— WORK TASK —
Search the records below for the word "kind". Copy each line where it occurs.

— AVAILABLE DATA —
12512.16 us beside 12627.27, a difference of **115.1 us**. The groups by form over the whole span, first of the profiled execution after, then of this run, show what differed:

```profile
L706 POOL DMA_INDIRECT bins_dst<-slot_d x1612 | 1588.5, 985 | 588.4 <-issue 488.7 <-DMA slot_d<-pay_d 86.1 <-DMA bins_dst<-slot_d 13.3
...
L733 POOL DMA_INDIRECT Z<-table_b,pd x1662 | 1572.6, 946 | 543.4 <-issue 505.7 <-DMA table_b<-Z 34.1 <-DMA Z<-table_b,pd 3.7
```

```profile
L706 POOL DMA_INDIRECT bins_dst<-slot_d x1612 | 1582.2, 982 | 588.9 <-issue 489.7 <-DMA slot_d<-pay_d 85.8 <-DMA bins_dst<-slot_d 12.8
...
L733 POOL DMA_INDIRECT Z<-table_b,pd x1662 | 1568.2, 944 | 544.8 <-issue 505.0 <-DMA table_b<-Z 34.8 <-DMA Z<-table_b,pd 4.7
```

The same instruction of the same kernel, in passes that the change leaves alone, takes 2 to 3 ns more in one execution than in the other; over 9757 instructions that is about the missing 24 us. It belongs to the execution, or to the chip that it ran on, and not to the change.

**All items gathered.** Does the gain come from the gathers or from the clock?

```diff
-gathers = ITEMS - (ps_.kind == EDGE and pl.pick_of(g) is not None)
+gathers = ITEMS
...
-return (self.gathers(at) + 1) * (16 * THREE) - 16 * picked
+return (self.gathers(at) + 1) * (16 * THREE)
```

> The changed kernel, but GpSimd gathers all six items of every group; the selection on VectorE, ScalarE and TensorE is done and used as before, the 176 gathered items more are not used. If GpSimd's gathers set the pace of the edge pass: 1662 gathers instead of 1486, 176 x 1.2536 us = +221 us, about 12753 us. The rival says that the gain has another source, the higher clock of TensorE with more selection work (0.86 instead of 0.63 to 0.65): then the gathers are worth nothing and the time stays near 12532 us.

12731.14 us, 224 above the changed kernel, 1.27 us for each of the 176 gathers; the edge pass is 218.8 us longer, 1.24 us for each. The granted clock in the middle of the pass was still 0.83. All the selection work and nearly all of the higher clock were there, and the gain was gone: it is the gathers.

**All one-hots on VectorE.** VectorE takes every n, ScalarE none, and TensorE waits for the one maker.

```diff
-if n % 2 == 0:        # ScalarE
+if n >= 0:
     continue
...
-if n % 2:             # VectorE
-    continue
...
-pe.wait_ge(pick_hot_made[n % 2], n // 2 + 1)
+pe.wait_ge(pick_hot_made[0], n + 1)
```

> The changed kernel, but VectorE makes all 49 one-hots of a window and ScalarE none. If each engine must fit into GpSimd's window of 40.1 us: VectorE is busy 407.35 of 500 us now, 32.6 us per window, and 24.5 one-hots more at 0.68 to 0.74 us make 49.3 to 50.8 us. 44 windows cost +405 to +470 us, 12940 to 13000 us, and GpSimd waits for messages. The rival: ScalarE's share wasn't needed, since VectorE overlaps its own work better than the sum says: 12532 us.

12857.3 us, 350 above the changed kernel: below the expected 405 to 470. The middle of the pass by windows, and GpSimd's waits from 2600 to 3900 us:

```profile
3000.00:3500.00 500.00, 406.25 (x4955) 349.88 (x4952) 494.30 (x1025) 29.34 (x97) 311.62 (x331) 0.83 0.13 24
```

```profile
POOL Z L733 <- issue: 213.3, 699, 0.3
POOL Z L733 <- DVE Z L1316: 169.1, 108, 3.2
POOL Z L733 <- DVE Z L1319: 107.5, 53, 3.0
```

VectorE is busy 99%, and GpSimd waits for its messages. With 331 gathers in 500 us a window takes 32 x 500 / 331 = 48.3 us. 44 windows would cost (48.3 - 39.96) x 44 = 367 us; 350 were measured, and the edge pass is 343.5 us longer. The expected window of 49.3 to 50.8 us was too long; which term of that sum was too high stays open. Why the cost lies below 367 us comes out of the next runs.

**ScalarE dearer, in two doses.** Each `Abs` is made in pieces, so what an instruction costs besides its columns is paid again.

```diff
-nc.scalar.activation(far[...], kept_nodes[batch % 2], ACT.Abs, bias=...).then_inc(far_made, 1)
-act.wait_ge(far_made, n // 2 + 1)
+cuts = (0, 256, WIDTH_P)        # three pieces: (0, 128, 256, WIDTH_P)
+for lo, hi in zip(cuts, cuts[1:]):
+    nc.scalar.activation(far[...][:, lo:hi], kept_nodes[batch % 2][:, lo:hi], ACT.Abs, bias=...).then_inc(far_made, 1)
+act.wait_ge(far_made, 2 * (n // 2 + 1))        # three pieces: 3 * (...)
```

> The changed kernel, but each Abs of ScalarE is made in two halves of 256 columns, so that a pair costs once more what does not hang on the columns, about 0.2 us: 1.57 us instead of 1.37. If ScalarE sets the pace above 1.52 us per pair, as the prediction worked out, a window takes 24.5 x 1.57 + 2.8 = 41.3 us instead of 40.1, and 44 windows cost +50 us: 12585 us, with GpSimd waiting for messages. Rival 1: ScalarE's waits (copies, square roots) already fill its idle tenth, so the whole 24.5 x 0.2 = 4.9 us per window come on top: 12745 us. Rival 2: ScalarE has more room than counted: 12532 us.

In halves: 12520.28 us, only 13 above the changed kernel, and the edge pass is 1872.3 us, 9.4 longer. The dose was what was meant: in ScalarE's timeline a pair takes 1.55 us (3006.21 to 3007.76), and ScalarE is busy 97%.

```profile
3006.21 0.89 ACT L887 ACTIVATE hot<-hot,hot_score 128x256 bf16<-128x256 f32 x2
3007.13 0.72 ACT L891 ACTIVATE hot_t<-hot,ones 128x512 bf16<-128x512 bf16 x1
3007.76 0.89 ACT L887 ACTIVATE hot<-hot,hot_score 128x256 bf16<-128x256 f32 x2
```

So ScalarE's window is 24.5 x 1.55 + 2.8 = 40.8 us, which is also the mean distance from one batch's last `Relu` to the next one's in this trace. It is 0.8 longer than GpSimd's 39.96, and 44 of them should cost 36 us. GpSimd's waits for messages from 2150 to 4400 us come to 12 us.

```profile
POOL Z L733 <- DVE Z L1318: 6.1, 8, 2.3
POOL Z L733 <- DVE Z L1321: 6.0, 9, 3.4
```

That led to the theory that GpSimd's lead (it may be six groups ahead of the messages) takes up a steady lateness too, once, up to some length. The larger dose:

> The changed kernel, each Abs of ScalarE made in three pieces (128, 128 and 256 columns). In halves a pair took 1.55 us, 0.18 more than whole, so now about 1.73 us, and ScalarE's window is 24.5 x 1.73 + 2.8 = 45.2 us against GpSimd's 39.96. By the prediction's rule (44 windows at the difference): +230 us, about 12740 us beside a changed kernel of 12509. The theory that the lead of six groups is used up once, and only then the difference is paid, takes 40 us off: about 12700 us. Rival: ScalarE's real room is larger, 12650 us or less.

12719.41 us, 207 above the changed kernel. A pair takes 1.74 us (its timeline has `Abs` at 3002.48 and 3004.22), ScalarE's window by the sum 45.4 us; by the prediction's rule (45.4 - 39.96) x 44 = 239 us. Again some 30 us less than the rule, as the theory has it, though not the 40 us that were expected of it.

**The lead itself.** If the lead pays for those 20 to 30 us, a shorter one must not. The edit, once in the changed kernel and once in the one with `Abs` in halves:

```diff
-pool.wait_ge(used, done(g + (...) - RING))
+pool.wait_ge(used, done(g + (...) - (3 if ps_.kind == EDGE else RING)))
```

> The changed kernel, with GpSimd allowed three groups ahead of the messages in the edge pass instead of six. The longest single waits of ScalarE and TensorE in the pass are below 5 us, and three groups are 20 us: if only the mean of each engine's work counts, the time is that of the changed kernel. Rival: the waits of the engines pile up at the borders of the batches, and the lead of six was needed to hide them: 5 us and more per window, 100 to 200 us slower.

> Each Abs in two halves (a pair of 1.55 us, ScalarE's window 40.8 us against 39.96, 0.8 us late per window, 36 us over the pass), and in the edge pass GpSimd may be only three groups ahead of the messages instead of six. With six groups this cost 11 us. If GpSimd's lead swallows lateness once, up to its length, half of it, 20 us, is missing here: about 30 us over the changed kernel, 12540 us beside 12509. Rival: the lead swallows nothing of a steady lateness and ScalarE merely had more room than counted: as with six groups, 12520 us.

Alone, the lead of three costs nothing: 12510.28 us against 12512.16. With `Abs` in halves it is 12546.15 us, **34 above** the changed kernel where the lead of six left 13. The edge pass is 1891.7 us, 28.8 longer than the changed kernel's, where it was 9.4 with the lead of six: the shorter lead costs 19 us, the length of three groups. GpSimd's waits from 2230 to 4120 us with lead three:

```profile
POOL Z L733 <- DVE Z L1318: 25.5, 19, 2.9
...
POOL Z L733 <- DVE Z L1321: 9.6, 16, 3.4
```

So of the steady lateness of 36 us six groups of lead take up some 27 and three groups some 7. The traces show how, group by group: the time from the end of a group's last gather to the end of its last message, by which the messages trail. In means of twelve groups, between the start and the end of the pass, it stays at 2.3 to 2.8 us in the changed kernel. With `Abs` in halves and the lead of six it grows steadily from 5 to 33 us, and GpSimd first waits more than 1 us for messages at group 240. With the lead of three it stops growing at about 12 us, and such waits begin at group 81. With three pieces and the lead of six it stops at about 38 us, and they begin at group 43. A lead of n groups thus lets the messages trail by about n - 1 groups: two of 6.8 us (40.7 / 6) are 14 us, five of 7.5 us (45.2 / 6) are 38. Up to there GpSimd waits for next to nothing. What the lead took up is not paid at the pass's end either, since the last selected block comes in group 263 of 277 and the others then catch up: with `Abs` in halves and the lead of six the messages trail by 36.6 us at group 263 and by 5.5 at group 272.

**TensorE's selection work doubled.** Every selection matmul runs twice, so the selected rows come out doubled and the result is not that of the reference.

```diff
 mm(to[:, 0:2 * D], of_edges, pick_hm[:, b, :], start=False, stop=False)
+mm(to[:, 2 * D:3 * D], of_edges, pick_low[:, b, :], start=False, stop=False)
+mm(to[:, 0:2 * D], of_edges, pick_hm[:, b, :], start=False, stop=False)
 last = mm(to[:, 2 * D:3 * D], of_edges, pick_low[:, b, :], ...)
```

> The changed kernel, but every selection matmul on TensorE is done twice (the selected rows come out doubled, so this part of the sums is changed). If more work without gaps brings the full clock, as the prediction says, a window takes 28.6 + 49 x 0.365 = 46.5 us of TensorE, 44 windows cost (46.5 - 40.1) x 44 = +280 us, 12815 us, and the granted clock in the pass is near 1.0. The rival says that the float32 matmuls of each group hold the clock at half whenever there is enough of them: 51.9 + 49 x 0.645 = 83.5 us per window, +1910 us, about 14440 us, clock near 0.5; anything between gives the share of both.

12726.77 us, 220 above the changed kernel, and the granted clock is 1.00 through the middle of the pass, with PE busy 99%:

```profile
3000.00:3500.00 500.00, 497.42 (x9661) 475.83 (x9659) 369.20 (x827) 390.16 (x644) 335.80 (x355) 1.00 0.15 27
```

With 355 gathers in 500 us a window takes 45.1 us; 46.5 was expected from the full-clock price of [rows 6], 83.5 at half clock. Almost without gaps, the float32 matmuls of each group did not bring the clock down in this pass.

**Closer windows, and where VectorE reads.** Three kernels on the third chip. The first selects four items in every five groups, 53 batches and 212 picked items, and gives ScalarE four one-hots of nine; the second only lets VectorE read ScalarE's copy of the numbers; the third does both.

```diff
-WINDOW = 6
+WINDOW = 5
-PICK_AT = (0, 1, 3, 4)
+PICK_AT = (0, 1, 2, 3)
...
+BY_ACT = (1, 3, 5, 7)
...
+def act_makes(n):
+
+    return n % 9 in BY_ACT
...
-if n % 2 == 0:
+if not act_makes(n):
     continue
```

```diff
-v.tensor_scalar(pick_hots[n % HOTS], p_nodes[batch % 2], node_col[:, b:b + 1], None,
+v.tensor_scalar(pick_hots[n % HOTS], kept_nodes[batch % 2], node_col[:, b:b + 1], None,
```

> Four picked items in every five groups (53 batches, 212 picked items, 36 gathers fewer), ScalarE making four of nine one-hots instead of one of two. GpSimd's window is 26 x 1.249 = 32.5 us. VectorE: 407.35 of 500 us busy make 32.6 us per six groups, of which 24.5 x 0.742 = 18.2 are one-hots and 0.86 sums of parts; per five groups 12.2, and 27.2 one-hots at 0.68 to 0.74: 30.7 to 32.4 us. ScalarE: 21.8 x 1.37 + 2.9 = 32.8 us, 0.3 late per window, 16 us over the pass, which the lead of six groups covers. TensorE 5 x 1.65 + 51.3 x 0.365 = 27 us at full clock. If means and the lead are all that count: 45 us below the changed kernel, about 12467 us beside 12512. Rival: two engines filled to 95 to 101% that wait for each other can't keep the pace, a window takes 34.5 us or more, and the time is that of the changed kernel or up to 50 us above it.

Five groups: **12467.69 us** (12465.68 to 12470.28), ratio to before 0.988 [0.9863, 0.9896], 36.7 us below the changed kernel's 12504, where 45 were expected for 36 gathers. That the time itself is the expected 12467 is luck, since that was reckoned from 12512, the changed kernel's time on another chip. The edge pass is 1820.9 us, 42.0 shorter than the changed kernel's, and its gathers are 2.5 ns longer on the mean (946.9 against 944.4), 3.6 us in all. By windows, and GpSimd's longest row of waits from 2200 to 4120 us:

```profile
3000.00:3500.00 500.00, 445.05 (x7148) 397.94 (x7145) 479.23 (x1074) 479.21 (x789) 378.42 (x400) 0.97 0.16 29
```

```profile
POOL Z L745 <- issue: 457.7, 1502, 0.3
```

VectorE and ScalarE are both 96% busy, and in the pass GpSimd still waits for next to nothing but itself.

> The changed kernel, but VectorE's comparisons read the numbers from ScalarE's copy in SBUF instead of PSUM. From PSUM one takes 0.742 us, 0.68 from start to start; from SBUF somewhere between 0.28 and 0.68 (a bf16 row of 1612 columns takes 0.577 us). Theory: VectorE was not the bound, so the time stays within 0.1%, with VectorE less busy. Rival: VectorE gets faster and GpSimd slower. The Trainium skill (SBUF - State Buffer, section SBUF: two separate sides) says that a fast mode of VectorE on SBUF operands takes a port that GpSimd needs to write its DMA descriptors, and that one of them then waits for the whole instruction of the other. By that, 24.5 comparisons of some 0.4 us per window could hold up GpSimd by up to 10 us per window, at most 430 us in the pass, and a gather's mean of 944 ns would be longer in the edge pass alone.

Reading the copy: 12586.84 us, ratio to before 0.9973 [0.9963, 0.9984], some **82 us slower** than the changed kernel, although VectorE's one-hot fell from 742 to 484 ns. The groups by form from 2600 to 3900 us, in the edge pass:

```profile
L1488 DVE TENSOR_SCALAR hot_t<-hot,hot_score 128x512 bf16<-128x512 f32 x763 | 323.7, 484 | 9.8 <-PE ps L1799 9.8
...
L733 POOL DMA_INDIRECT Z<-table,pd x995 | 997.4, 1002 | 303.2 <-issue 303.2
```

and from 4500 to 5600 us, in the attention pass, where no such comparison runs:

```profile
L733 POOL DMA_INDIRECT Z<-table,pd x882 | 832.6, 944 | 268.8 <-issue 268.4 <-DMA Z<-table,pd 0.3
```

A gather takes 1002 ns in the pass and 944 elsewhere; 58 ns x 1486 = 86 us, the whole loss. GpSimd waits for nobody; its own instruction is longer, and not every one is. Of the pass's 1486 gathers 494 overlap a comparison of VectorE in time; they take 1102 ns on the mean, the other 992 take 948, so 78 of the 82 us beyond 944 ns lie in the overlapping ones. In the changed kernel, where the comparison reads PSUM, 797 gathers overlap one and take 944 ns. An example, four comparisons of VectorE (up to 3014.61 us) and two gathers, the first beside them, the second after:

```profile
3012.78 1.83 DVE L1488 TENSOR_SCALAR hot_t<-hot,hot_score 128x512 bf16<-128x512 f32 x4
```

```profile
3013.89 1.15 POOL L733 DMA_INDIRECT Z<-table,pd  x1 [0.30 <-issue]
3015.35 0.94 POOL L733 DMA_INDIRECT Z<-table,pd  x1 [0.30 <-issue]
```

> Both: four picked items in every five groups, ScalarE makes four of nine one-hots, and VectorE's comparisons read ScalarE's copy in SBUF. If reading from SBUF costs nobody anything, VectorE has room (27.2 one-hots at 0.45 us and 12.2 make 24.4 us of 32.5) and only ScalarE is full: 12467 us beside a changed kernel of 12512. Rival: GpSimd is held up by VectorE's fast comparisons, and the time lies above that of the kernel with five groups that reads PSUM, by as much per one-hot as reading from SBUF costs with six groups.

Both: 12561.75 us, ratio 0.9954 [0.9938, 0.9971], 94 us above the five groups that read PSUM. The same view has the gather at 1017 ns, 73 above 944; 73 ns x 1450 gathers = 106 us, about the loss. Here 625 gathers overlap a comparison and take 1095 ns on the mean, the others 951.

---

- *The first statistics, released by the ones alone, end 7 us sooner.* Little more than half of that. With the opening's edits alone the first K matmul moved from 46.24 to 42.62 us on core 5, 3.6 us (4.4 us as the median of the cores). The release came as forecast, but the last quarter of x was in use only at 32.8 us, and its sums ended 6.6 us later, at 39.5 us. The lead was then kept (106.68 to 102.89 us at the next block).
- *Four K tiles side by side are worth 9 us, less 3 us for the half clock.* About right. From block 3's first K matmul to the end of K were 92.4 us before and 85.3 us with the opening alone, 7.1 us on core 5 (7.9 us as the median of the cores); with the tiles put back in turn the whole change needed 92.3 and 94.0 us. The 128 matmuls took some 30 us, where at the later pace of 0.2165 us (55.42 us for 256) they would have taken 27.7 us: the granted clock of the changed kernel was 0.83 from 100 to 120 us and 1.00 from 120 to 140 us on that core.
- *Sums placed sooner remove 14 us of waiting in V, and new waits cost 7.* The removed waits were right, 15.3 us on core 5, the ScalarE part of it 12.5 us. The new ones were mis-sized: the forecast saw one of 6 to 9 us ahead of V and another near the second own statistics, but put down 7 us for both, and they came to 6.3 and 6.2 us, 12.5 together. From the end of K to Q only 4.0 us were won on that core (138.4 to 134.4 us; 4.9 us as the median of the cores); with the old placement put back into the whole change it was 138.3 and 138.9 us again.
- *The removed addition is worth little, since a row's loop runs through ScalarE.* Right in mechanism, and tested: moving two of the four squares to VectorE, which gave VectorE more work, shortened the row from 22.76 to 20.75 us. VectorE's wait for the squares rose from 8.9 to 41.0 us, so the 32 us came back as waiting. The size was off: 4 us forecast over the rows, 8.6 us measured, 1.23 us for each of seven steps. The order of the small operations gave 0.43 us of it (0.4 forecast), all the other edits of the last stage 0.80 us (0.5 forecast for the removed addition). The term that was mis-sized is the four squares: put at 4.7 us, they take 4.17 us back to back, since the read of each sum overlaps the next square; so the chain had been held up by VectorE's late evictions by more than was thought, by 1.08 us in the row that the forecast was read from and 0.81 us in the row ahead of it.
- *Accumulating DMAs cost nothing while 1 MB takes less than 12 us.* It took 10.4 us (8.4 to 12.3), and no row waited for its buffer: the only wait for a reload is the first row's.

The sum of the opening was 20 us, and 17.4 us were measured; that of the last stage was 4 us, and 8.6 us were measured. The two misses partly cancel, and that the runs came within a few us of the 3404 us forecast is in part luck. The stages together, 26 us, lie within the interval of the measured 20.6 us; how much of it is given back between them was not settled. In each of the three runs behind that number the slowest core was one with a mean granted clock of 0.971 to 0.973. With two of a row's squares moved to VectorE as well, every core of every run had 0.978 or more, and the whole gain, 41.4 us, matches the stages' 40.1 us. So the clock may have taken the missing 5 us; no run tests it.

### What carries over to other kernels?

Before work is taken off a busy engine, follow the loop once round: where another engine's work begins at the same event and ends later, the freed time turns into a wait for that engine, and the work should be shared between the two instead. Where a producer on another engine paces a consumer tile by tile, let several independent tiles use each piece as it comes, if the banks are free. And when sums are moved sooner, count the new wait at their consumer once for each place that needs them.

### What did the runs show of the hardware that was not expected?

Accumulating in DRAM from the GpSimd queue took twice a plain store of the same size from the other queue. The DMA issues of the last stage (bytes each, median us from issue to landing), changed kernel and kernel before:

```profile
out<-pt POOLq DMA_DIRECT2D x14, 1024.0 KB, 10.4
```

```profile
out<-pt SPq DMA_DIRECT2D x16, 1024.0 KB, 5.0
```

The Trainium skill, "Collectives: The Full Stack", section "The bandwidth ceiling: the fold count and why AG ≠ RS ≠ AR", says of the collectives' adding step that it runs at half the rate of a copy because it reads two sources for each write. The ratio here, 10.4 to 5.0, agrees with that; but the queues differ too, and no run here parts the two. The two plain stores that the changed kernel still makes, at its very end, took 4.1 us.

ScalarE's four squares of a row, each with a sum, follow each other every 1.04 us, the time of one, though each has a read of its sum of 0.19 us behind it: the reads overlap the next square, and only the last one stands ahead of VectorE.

— RESPONSE BELOW —
-gathers = ITEMS - (ps_.kind == EDGE and pl.pick_of(g) is not None)
+pool.wait_ge(used, done(g + (...) - (3 if ps_.kind == EDGE else RING)))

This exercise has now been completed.